- Exercise brief:
From the entries below, transcribe exactly the lines between the line holding "## The reference" and the line holding "v = jnp.var(x, axis=axis, keepdims=True)", inclusive; skip all other lines.

---- Exercise data

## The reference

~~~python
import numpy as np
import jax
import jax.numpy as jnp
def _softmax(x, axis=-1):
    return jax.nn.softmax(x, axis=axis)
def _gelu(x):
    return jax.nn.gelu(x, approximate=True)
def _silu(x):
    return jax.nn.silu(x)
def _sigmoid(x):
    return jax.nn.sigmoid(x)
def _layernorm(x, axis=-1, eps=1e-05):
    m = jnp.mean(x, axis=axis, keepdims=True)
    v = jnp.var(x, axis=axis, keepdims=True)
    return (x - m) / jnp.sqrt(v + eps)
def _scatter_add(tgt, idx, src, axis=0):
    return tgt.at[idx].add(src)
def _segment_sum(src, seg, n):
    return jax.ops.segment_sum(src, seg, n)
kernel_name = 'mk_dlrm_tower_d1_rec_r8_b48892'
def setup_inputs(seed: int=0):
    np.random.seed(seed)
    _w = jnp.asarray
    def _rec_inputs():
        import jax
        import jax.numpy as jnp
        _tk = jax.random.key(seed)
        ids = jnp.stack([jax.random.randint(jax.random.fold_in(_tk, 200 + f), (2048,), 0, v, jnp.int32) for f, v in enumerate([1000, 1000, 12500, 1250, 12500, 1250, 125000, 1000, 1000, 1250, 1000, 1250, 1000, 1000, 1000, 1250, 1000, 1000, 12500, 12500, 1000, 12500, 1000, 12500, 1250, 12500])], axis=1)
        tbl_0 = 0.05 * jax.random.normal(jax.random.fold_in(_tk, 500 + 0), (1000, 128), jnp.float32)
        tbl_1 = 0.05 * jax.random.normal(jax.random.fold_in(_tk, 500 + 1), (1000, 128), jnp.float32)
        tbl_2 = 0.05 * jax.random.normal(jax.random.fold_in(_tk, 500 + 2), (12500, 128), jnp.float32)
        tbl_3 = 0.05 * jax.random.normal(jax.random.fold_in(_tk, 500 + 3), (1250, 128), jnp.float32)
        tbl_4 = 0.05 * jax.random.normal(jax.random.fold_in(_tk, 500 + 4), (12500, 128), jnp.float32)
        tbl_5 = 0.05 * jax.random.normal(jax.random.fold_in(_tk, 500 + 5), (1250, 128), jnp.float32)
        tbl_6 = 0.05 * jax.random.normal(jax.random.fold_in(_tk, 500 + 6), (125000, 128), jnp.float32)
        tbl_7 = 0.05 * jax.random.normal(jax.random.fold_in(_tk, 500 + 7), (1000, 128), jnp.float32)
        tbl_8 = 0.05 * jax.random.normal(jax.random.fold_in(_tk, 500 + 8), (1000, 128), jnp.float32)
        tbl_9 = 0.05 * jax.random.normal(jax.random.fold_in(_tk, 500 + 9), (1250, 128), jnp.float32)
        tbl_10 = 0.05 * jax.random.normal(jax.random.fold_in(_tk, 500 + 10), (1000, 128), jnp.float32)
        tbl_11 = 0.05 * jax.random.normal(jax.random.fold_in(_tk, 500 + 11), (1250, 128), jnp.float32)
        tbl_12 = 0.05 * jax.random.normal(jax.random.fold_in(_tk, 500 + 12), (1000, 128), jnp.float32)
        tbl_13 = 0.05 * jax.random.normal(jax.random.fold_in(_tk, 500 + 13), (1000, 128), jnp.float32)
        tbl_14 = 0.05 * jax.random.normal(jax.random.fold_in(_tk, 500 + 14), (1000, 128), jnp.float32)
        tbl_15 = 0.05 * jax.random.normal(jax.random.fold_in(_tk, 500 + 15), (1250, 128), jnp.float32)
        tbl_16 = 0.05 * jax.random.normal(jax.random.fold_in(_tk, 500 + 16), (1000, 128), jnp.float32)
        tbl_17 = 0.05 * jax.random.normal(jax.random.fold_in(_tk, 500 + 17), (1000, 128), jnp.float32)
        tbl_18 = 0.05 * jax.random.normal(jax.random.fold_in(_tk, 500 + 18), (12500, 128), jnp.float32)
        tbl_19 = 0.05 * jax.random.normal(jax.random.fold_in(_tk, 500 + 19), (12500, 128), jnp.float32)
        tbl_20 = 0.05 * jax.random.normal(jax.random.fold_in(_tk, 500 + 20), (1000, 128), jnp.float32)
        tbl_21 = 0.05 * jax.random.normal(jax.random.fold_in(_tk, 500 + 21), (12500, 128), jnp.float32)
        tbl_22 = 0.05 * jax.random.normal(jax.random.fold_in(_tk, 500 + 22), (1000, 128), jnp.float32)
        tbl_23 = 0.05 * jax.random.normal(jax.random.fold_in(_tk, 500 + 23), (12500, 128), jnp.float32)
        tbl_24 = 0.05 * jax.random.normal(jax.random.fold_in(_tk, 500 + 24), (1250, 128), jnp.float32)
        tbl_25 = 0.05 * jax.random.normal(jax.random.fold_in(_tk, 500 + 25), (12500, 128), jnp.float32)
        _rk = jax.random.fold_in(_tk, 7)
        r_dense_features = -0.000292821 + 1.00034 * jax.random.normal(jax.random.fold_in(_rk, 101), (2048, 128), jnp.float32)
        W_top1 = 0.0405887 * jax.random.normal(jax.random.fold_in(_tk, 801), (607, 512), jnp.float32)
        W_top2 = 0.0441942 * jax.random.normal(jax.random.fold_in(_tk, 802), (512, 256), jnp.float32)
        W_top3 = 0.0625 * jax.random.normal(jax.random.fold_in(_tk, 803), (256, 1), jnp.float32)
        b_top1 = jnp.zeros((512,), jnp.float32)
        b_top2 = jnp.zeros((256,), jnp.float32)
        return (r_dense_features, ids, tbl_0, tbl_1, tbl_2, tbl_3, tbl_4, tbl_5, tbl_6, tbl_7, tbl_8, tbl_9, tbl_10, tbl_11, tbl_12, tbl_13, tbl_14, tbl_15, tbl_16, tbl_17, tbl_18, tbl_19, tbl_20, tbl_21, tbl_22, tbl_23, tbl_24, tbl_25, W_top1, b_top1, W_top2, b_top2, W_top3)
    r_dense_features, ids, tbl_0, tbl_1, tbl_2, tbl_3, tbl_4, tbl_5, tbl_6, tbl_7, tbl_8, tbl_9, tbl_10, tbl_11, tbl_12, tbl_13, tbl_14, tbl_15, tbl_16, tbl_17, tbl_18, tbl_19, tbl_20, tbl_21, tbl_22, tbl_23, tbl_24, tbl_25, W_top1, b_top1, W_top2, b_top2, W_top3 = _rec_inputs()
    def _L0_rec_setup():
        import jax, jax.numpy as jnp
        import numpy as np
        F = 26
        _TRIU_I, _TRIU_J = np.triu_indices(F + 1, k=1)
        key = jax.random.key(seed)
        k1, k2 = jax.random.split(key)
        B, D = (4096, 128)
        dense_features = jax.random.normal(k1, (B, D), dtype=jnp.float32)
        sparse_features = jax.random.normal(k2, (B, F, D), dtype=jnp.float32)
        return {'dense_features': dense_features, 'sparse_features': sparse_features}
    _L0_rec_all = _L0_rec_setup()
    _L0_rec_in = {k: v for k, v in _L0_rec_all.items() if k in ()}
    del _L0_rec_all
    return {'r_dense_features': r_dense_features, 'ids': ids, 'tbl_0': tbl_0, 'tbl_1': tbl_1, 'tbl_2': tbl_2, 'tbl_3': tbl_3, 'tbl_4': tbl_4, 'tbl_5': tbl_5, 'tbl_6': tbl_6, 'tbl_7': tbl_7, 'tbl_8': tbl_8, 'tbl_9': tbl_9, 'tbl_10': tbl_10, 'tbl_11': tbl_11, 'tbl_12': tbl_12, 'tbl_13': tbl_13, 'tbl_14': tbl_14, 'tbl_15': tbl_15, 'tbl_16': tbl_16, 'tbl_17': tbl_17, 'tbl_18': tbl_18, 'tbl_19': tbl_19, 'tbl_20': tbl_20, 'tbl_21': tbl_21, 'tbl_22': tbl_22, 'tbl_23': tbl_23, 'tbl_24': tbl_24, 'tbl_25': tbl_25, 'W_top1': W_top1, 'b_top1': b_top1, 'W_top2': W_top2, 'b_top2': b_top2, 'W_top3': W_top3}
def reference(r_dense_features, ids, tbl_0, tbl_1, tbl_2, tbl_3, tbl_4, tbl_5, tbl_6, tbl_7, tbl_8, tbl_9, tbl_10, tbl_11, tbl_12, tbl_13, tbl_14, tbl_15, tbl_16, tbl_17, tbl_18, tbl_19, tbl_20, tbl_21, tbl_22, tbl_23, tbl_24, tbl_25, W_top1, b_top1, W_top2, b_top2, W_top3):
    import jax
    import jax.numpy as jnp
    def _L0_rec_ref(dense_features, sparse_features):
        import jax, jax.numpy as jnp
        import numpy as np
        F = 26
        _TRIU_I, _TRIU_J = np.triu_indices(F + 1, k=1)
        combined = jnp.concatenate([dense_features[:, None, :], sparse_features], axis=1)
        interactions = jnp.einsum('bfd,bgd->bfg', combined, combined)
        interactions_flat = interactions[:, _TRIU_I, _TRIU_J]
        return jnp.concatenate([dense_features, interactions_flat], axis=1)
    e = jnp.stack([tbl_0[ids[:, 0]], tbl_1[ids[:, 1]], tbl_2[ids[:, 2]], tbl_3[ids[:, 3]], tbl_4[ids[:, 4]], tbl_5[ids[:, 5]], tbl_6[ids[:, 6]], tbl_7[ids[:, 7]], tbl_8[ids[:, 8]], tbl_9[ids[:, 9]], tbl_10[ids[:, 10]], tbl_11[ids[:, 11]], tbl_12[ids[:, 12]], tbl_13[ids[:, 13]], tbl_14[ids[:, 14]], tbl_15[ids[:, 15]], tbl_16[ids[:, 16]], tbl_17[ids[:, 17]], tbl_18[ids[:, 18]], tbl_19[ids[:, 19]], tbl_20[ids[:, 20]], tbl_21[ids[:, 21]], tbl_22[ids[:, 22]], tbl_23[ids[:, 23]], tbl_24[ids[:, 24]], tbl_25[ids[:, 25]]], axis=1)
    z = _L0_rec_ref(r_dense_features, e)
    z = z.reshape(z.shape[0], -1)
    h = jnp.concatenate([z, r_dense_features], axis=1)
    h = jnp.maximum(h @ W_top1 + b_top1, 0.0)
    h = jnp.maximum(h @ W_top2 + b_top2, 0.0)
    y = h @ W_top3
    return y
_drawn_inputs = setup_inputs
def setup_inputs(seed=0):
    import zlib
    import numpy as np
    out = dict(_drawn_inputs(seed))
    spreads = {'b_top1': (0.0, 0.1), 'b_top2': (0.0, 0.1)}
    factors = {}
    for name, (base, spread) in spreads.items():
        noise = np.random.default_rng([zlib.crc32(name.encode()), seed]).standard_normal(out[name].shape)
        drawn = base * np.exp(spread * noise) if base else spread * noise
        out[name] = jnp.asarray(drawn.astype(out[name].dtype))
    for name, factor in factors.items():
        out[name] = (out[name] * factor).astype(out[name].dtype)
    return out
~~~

--------
---- Exercise data

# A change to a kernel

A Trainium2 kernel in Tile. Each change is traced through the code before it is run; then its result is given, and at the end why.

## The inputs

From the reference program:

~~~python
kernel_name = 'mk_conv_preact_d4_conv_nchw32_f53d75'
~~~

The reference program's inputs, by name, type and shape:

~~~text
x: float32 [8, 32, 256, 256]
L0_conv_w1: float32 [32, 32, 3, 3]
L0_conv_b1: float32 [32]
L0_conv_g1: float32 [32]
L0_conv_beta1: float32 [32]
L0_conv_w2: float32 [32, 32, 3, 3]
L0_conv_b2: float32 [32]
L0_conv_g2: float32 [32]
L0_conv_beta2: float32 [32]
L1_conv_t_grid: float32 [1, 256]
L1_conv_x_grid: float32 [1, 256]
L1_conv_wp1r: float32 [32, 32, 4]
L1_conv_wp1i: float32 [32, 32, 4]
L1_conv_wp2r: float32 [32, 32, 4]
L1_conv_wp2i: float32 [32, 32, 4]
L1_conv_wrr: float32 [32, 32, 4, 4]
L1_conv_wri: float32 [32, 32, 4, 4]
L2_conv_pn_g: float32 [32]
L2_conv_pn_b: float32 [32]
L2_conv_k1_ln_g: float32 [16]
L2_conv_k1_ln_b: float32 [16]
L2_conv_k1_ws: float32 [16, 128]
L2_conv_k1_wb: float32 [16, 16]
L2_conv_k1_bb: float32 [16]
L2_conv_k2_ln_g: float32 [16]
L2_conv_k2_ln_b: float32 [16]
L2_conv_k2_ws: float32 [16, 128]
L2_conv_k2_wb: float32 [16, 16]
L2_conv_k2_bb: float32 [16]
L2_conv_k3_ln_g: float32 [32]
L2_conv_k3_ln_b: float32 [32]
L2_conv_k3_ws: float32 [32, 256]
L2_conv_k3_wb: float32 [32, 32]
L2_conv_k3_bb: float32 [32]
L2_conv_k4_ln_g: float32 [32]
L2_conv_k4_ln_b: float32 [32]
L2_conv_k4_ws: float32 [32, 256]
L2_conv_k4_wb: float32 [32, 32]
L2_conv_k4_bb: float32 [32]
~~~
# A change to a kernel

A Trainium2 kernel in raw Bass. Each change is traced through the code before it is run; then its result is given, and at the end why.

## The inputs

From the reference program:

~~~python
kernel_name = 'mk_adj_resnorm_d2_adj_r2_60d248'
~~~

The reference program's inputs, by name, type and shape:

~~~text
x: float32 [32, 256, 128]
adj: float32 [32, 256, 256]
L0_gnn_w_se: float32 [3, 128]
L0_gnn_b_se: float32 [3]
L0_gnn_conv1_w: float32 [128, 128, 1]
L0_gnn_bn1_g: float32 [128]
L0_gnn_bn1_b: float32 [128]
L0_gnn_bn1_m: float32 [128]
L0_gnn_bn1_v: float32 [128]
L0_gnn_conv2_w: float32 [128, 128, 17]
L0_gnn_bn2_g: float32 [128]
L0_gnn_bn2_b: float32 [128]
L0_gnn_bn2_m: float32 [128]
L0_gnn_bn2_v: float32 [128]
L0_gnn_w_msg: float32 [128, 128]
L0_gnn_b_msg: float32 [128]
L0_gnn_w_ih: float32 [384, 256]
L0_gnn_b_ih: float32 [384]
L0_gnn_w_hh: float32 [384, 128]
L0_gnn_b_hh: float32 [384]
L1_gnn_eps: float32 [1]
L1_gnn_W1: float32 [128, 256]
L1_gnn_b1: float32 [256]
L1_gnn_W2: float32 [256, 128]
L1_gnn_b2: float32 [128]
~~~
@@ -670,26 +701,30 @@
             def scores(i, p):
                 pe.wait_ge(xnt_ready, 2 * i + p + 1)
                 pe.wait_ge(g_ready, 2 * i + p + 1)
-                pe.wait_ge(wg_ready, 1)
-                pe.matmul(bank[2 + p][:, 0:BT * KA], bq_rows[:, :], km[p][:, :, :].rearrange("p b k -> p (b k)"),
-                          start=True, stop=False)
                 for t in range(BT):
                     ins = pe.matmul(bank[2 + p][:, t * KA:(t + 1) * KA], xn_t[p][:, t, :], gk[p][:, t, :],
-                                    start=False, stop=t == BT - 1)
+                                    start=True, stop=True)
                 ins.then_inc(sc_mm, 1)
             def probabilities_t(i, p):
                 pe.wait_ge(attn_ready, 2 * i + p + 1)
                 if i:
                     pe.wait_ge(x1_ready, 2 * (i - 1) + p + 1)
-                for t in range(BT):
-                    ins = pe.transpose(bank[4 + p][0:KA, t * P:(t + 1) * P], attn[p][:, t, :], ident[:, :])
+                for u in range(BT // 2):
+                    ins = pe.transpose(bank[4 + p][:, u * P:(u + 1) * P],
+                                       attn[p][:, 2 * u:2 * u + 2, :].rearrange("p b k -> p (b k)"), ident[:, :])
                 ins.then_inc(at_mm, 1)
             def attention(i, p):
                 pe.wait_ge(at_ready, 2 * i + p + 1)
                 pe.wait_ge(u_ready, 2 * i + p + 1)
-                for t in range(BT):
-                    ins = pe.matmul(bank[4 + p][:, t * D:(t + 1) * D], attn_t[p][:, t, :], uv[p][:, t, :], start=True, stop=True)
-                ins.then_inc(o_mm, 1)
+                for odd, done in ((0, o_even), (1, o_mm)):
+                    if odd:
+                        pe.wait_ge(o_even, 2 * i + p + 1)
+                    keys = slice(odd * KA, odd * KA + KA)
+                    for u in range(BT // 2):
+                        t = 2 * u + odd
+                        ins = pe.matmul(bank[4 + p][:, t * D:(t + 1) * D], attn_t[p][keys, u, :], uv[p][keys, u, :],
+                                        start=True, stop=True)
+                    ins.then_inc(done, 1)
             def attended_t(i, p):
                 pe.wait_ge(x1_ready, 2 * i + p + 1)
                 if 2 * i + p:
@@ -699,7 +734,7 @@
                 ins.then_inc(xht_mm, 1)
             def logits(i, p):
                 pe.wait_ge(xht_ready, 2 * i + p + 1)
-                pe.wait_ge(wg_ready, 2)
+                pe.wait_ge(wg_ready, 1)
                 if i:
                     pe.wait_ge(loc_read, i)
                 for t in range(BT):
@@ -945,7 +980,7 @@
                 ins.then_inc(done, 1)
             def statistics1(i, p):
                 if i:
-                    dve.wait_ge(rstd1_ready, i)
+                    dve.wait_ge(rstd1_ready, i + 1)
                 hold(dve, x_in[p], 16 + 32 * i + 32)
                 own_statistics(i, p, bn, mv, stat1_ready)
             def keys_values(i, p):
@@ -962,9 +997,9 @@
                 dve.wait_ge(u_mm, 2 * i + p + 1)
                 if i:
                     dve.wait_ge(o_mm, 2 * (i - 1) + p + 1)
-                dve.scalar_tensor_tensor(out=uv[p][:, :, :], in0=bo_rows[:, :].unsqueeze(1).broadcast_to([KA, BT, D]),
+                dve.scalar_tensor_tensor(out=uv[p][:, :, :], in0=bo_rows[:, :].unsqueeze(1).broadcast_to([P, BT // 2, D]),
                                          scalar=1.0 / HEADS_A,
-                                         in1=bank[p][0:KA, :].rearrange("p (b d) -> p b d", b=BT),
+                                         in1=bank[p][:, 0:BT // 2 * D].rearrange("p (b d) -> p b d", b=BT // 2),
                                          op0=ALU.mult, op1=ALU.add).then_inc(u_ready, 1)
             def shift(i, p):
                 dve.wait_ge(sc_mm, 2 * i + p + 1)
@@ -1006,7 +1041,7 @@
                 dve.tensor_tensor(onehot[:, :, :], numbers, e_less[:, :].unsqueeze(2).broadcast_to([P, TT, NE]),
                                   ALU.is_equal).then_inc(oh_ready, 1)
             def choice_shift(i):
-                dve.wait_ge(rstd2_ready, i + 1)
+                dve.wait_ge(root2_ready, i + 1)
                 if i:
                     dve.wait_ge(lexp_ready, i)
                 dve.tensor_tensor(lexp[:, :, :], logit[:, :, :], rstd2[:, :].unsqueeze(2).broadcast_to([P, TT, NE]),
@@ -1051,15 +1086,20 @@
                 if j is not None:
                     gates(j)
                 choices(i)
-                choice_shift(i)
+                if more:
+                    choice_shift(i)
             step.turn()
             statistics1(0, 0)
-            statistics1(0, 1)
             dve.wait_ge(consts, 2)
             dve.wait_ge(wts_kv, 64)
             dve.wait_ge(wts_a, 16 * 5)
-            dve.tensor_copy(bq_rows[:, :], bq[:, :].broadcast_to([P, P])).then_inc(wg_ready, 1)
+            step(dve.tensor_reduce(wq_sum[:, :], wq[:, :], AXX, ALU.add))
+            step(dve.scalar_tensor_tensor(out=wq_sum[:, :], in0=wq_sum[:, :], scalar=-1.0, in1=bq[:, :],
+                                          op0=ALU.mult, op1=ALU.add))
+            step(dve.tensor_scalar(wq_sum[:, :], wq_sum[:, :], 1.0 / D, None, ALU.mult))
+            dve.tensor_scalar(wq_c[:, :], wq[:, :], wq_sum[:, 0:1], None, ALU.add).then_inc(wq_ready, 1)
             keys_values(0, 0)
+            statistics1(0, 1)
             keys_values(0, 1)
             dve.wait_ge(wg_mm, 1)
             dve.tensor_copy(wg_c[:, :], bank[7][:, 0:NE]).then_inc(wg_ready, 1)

--------

- Expected answer:
## The reference

~~~python
import numpy as np
import jax
import jax.numpy as jnp
def _softmax(x, axis=-1):
    return jax.nn.softmax(x, axis=axis)
def _gelu(x):
    return jax.nn.gelu(x, approximate=True)
def _silu(x):
    return jax.nn.silu(x)
def _sigmoid(x):
    return jax.nn.sigmoid(x)
def _layernorm(x, axis=-1, eps=1e-05):
    m = jnp.mean(x, axis=axis, keepdims=True)
    v = jnp.var(x, axis=axis, keepdims=True)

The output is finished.